WHO KNEW You Could Create Wildlife Havens and Save Money at the Same Time?
It’s that time of year when falling leaves provide landscaping companies the opportunity to “rake in” lots of extra cash by convincing clients that they need a “fall clean-up”. A full fall clean-up involves cutting your dead stalks to the nub and scouring your property clean of leaves, with nary a spot for an insect to call home. Too often, loud, heavily polluting leaf blowers are used week after week, adding insult to injury.
We now understand that a healthy garden, or ecosystem, is a messy one. Insects, birds and small mammals rely on leaf litter, seed heads and stalks for overwintering and for food. All that organic matter breaks down and enriches the soil, improving the health of your garden. If you remove everything, you remove the wildlife and deplete the soil. Soil rich in organic matter retains more water, something which is critical during times of drought, like the extreme one we are currently experiencing.
With overdevelopment of our green and open spaces, our gardens and yards have never been more important as wildlife havens. Places where insects, birds and other wildlife can go to forage, find shelter and survive the winter are few and far between.
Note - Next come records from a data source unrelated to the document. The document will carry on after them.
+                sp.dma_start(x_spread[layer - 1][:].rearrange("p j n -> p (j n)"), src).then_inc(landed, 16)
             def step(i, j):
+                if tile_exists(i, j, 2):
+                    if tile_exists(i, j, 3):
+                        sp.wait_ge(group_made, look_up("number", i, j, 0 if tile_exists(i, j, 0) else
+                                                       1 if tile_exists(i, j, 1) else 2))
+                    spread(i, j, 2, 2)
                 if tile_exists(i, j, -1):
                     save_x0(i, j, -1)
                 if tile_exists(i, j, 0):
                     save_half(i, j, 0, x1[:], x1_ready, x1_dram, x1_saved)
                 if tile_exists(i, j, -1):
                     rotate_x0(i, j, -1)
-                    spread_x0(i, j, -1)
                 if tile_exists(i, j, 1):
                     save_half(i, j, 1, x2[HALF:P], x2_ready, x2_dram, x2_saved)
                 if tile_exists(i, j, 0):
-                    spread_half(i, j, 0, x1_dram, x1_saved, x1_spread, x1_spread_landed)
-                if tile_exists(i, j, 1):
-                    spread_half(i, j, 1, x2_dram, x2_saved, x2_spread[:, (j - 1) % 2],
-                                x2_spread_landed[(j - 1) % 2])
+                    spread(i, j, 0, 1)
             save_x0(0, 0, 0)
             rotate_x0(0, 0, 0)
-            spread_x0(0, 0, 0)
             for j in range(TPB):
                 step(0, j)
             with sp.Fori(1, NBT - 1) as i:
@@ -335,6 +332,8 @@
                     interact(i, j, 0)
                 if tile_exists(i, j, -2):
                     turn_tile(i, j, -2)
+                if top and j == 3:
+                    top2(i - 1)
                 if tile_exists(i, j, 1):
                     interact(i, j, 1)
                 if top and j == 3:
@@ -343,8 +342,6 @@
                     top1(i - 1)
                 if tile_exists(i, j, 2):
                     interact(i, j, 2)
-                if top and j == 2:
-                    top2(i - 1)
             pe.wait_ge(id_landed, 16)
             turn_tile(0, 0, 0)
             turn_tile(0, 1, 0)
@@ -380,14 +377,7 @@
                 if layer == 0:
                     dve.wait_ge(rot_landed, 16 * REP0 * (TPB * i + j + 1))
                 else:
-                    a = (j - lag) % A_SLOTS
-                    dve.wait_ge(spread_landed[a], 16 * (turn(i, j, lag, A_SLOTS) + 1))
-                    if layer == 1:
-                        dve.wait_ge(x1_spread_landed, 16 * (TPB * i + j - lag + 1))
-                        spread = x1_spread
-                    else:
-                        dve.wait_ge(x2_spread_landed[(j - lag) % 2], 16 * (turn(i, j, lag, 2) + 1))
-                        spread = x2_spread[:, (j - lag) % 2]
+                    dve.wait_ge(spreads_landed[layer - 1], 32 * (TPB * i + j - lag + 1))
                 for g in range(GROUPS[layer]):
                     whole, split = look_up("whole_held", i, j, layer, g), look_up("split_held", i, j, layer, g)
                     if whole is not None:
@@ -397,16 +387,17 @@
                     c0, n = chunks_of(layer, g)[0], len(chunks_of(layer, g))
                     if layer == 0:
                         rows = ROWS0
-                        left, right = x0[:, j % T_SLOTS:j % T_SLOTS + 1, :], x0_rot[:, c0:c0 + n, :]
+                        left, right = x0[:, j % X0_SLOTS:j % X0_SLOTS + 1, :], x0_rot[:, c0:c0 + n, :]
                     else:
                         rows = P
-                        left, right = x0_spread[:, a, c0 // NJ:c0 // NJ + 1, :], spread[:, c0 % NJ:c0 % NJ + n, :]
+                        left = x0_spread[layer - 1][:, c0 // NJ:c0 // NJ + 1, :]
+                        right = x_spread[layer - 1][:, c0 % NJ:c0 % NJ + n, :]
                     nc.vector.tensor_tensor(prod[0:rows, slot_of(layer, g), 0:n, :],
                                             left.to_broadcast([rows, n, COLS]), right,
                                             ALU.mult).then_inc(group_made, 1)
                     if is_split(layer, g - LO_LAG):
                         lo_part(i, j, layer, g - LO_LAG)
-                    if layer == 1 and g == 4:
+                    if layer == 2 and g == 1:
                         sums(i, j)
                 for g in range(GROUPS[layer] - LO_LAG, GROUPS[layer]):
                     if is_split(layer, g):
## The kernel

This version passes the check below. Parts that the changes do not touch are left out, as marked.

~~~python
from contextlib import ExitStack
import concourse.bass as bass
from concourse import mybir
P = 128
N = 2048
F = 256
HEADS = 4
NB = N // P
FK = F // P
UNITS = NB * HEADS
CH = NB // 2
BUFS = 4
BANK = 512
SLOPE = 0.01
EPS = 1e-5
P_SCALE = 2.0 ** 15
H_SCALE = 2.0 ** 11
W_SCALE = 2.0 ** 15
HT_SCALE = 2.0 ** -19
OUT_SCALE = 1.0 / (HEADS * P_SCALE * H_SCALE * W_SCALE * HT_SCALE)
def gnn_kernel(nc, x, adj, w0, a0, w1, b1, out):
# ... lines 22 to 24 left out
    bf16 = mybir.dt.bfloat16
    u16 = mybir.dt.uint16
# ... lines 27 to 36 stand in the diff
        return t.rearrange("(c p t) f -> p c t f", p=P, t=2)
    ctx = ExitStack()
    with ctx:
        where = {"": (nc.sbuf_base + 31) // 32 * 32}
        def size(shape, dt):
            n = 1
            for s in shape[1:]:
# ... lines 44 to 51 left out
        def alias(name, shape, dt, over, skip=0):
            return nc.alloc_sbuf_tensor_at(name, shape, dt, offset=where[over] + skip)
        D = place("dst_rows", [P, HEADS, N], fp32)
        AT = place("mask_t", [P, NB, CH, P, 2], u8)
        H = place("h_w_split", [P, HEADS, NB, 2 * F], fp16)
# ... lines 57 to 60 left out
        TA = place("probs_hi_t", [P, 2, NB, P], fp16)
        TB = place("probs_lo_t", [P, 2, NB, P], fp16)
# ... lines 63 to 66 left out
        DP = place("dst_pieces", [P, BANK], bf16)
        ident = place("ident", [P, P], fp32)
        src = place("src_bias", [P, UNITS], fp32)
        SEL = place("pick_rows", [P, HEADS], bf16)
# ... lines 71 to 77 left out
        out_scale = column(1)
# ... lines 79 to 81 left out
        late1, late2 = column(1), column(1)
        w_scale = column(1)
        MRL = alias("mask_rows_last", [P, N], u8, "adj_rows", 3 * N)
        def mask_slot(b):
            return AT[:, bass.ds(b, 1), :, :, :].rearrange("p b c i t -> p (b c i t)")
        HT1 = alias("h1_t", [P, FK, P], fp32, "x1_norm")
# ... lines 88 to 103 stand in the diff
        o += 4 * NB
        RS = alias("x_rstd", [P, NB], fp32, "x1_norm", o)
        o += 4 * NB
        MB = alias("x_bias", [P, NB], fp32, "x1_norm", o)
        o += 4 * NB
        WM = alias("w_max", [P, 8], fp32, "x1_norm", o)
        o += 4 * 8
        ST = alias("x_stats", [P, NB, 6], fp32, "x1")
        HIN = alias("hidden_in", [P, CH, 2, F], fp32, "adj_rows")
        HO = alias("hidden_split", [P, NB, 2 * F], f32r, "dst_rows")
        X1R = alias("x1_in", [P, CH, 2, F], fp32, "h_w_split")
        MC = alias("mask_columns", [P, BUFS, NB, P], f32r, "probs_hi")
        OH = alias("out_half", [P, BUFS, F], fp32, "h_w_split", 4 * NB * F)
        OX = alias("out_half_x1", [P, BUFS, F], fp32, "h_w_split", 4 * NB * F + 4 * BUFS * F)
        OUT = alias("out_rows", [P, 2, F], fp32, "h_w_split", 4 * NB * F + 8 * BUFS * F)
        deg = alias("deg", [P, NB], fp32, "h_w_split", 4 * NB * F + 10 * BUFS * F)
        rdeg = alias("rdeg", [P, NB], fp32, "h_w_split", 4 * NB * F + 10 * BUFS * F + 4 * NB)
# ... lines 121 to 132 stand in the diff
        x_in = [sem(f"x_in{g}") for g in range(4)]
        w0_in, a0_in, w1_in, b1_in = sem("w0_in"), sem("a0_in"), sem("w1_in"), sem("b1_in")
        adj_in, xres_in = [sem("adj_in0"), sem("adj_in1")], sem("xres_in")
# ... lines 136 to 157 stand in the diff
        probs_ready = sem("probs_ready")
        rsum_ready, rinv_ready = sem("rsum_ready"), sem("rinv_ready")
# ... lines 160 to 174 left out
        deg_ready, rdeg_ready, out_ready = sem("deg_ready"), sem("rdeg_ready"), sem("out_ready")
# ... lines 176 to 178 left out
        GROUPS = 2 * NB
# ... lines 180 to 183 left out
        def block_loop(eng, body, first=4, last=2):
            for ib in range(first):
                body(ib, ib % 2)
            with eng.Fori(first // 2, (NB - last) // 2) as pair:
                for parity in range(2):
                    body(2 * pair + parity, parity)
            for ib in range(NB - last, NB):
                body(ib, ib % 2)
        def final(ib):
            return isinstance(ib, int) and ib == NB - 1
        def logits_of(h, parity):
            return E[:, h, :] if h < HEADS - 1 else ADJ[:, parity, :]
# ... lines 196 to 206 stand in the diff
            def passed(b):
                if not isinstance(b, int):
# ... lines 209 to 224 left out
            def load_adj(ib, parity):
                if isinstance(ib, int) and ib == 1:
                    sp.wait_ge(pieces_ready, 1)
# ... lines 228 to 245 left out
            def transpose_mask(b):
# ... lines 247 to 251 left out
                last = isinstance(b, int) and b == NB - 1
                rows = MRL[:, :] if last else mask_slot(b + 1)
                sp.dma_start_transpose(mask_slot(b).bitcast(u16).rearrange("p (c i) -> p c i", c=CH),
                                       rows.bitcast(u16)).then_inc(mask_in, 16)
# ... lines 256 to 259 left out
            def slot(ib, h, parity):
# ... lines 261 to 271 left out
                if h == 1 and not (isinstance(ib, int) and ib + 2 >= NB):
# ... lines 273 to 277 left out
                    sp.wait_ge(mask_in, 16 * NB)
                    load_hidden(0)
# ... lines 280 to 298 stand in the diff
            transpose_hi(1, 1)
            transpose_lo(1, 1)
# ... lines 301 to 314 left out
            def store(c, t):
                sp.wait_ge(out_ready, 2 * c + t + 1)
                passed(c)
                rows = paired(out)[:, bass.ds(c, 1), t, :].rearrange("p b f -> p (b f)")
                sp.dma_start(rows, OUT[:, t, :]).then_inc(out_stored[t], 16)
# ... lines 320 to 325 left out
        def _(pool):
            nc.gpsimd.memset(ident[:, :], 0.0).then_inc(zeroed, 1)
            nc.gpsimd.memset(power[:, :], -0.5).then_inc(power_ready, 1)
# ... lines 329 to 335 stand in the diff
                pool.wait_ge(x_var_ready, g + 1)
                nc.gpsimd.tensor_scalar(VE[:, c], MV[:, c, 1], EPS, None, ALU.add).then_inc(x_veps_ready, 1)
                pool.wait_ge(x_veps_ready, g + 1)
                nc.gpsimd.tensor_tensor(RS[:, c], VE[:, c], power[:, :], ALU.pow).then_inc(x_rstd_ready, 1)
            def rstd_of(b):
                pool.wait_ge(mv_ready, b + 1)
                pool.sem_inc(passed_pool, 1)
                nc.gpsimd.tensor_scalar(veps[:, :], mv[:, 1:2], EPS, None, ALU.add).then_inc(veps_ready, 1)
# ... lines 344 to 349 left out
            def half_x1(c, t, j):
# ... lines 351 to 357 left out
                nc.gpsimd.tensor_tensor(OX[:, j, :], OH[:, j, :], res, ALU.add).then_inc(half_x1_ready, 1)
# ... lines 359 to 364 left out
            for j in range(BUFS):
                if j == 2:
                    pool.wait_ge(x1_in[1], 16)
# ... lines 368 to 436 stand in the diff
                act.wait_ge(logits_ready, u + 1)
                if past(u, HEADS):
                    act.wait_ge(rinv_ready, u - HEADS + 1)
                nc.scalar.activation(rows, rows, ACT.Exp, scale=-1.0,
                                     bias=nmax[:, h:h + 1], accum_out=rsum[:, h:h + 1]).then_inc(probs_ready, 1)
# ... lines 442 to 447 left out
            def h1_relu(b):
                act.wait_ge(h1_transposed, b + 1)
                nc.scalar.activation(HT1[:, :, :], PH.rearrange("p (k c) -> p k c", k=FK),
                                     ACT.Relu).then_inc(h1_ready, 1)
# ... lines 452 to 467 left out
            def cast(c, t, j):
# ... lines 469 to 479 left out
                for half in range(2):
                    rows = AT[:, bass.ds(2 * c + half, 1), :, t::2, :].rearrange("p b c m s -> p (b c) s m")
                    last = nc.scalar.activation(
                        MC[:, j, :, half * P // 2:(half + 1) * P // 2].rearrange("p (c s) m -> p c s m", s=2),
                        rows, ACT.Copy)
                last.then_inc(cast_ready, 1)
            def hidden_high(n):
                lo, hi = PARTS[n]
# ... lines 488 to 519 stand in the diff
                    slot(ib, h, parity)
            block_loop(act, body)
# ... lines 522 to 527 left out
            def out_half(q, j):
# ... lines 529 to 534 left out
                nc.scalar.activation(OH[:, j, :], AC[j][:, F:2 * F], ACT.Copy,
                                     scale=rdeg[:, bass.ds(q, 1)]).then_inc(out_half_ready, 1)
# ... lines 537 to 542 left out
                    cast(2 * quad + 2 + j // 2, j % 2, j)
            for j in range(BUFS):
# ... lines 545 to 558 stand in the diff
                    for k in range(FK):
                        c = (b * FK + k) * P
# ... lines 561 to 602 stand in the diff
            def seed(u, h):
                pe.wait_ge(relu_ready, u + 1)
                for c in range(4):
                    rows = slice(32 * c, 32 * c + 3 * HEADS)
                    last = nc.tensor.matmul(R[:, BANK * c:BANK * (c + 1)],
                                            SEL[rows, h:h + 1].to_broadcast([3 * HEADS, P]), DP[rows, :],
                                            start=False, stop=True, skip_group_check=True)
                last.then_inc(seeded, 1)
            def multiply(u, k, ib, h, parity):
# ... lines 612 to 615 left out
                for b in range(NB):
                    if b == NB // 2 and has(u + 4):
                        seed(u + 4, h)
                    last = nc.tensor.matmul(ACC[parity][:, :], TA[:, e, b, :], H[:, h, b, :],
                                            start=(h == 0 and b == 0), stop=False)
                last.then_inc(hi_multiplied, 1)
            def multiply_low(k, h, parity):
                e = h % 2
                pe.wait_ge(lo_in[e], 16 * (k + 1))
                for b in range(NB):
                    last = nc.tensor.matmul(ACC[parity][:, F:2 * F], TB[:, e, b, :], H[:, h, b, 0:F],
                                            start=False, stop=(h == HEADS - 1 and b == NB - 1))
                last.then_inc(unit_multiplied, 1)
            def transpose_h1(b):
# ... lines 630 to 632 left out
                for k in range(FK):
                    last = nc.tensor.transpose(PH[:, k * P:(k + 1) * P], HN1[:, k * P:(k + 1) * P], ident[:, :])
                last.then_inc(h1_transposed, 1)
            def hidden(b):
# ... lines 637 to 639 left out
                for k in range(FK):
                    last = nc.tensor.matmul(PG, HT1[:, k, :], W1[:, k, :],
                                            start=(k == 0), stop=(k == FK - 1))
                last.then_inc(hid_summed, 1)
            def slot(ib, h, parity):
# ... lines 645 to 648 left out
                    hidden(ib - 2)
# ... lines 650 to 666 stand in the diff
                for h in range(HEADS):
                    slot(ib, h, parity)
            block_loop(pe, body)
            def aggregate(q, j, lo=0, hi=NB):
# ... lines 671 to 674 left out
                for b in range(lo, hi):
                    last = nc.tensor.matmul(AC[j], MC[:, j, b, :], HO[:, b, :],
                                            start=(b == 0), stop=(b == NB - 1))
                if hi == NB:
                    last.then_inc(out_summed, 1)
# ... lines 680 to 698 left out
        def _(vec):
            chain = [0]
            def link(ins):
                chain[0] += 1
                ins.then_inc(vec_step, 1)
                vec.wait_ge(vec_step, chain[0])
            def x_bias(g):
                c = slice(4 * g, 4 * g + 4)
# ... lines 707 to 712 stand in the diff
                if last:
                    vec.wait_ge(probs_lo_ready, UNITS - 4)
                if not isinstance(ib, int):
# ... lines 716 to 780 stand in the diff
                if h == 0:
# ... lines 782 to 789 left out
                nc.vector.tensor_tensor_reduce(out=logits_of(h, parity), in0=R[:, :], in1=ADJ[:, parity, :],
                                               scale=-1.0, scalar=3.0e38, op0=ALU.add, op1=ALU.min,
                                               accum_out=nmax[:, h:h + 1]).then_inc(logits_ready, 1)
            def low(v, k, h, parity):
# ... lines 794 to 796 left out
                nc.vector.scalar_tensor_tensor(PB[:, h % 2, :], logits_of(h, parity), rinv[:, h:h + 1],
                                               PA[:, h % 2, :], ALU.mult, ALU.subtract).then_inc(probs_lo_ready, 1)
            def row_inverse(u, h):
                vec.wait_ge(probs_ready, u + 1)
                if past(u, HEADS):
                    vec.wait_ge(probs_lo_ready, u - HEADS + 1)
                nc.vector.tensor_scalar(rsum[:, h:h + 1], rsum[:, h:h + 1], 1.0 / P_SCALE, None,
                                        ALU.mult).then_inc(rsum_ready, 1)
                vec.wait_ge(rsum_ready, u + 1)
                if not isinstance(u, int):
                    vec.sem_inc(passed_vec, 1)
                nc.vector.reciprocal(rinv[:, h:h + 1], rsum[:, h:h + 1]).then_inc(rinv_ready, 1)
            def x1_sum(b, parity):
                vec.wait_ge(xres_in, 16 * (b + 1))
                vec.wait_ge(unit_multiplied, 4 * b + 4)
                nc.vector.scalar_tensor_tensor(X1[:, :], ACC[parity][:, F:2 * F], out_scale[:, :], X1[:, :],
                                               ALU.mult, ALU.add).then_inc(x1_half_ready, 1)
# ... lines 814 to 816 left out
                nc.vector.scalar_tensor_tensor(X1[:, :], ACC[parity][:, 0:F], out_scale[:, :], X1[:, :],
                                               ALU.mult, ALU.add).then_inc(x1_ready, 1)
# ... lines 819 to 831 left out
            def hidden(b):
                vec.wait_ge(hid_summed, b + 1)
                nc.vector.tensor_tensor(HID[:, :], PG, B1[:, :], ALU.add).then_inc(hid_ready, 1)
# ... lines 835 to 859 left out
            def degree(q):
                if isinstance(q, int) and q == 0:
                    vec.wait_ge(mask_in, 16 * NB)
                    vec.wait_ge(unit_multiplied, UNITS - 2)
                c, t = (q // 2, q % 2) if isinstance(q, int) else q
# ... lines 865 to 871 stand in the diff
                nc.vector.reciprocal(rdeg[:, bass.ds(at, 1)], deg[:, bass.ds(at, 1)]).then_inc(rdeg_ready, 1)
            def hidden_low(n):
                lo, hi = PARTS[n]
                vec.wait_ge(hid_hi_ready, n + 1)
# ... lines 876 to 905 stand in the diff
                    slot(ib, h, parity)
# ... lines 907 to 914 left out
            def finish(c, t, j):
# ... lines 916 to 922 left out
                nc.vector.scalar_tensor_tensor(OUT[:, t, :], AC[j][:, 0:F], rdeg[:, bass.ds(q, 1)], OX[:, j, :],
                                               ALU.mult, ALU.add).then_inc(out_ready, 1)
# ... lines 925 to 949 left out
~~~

So, save yourself some money and forego the fall clean-up. Enjoy the birds that will visit your seed heads this winter and feel good about the bees that are using your dead flower stalks as a winter home. You might discover that you don’t even need to clean up those stalks in the spring; in my garden, the young shoots manage to find their way through, and the dead stalks disappear after a couple of weeks under a blanket of new growth.